Николаю казалось, что он понимает птиц, и удивлялся, как они похожи на людей.


– Так, значит, уже прилетели. Не успел до их прилёта подправить. Ну, ничего, ничего. Сейчас.


Николай притащил из сарая лестницу, приставил к берёзе и не спеша, как он всё теперь делал, стал подниматься. Пока лез, ругал себя последними словами:


– Какого хера я так редко перекладины набивал, нельзя что ли было поближе их друг к другу приколотить. Корячься теперь.


С трудом дотянулся до покосившегося скворечника, поправил и подумал:


– На будущий год надо новый сделать, этот уж совсем сопрел.
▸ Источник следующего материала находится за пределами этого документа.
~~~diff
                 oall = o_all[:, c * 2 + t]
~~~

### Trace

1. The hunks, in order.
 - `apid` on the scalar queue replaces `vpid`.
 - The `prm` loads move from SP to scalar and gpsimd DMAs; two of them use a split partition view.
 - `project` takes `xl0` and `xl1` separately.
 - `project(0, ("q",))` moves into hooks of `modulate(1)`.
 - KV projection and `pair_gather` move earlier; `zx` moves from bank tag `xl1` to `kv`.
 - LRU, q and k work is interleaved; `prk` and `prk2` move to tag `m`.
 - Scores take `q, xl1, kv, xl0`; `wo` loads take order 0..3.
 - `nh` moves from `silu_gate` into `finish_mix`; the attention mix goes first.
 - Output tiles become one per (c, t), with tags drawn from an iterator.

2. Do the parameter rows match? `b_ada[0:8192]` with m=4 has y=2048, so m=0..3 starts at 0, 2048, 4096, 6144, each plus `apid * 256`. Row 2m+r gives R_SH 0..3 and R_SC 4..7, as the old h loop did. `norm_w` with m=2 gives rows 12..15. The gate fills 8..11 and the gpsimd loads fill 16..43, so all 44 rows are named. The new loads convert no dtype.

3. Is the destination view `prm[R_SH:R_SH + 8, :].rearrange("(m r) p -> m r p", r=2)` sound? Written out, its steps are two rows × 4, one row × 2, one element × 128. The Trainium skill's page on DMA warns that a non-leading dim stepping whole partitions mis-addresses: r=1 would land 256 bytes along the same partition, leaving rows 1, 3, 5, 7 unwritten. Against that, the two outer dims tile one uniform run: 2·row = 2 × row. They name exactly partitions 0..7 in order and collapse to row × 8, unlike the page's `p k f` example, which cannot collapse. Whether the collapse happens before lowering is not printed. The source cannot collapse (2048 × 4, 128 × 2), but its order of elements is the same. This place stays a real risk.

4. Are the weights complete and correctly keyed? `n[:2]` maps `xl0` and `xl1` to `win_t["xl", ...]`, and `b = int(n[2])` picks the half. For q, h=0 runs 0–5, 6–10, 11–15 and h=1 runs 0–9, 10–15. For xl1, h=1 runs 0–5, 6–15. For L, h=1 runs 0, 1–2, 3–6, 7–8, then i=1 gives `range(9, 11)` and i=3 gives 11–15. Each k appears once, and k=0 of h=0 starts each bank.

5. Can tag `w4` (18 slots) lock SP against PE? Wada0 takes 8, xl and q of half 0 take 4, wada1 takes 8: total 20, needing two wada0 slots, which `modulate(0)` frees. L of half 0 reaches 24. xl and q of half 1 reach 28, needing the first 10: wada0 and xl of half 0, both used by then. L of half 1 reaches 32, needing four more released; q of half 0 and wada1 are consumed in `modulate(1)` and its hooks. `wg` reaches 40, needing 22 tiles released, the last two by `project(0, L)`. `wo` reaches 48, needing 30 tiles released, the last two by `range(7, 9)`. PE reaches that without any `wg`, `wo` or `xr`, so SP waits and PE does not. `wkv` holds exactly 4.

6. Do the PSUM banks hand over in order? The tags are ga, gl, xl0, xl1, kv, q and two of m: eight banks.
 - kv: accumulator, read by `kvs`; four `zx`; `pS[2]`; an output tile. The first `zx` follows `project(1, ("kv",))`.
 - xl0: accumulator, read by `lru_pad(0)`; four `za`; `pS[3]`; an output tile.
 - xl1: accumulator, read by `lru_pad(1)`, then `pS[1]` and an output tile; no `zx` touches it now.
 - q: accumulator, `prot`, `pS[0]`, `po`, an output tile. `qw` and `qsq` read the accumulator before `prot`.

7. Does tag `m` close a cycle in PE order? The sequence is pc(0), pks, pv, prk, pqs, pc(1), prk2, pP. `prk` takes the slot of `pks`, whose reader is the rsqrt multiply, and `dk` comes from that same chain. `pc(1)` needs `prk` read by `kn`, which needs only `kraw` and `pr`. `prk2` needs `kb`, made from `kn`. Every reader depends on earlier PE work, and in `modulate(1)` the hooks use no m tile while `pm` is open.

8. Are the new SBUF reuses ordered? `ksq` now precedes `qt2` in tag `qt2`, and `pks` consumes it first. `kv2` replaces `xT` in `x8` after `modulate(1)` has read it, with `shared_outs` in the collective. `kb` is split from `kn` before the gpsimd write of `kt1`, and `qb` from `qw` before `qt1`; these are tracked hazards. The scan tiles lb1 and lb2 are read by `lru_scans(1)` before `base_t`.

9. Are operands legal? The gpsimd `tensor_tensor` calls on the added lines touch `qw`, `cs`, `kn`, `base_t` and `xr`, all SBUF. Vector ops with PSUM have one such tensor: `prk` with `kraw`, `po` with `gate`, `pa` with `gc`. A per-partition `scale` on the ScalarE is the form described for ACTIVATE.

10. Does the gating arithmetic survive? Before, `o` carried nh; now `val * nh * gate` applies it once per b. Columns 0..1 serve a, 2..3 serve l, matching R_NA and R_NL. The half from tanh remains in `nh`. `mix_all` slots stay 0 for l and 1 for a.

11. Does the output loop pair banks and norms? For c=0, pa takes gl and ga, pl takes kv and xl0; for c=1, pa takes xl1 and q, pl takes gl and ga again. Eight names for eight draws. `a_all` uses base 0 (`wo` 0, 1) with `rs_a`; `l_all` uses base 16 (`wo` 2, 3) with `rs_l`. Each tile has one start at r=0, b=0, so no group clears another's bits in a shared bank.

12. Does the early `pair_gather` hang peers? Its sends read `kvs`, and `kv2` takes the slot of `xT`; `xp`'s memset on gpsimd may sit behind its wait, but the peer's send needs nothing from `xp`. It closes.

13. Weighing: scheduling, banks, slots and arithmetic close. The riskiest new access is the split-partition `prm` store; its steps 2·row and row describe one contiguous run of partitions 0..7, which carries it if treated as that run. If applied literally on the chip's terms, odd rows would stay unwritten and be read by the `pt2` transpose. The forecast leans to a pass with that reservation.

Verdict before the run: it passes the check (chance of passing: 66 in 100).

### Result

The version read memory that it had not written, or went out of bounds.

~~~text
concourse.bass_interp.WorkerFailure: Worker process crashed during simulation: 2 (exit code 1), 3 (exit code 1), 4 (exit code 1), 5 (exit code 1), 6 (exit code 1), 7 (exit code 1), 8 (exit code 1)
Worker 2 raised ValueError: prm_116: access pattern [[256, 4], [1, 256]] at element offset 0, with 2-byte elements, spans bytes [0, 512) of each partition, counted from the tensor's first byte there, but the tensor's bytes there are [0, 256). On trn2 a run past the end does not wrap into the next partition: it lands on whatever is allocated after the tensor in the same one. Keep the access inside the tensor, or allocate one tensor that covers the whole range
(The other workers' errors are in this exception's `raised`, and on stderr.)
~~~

Не торопясь, стал спускаться. Его подгнившая лестница скрипела, шаталась.


– И ей пришло время.


Он закашлялся, дышать стало трудно, и вдруг перекладина подломилась, и ему пришлось ухватиться за сук берёзы. Издав сухой хриплый звук, дерево откинуло от себя засохшую ветку, пальцы рук у Николая разжались как-то сами собой, и он упал на груду металла, на ржавые останки былой гордости колхозного строя.


Острый обломок того самого трактора, который приносил ему когда-то доход и славу, царапнул сильно и больно.


Он хотел сказать злые слова, которые и словами-то назвать нельзя, которые сами выскакивали из него, но вместо них почему-то шепнулось “Господи!” и вдруг увидел над собой какое-то неведомое ему раньше небо над головой. Всё затихло, стих ветер, птичьи голоса будто растворились в воздухе, и даже берёза, его берёза, будто замерла.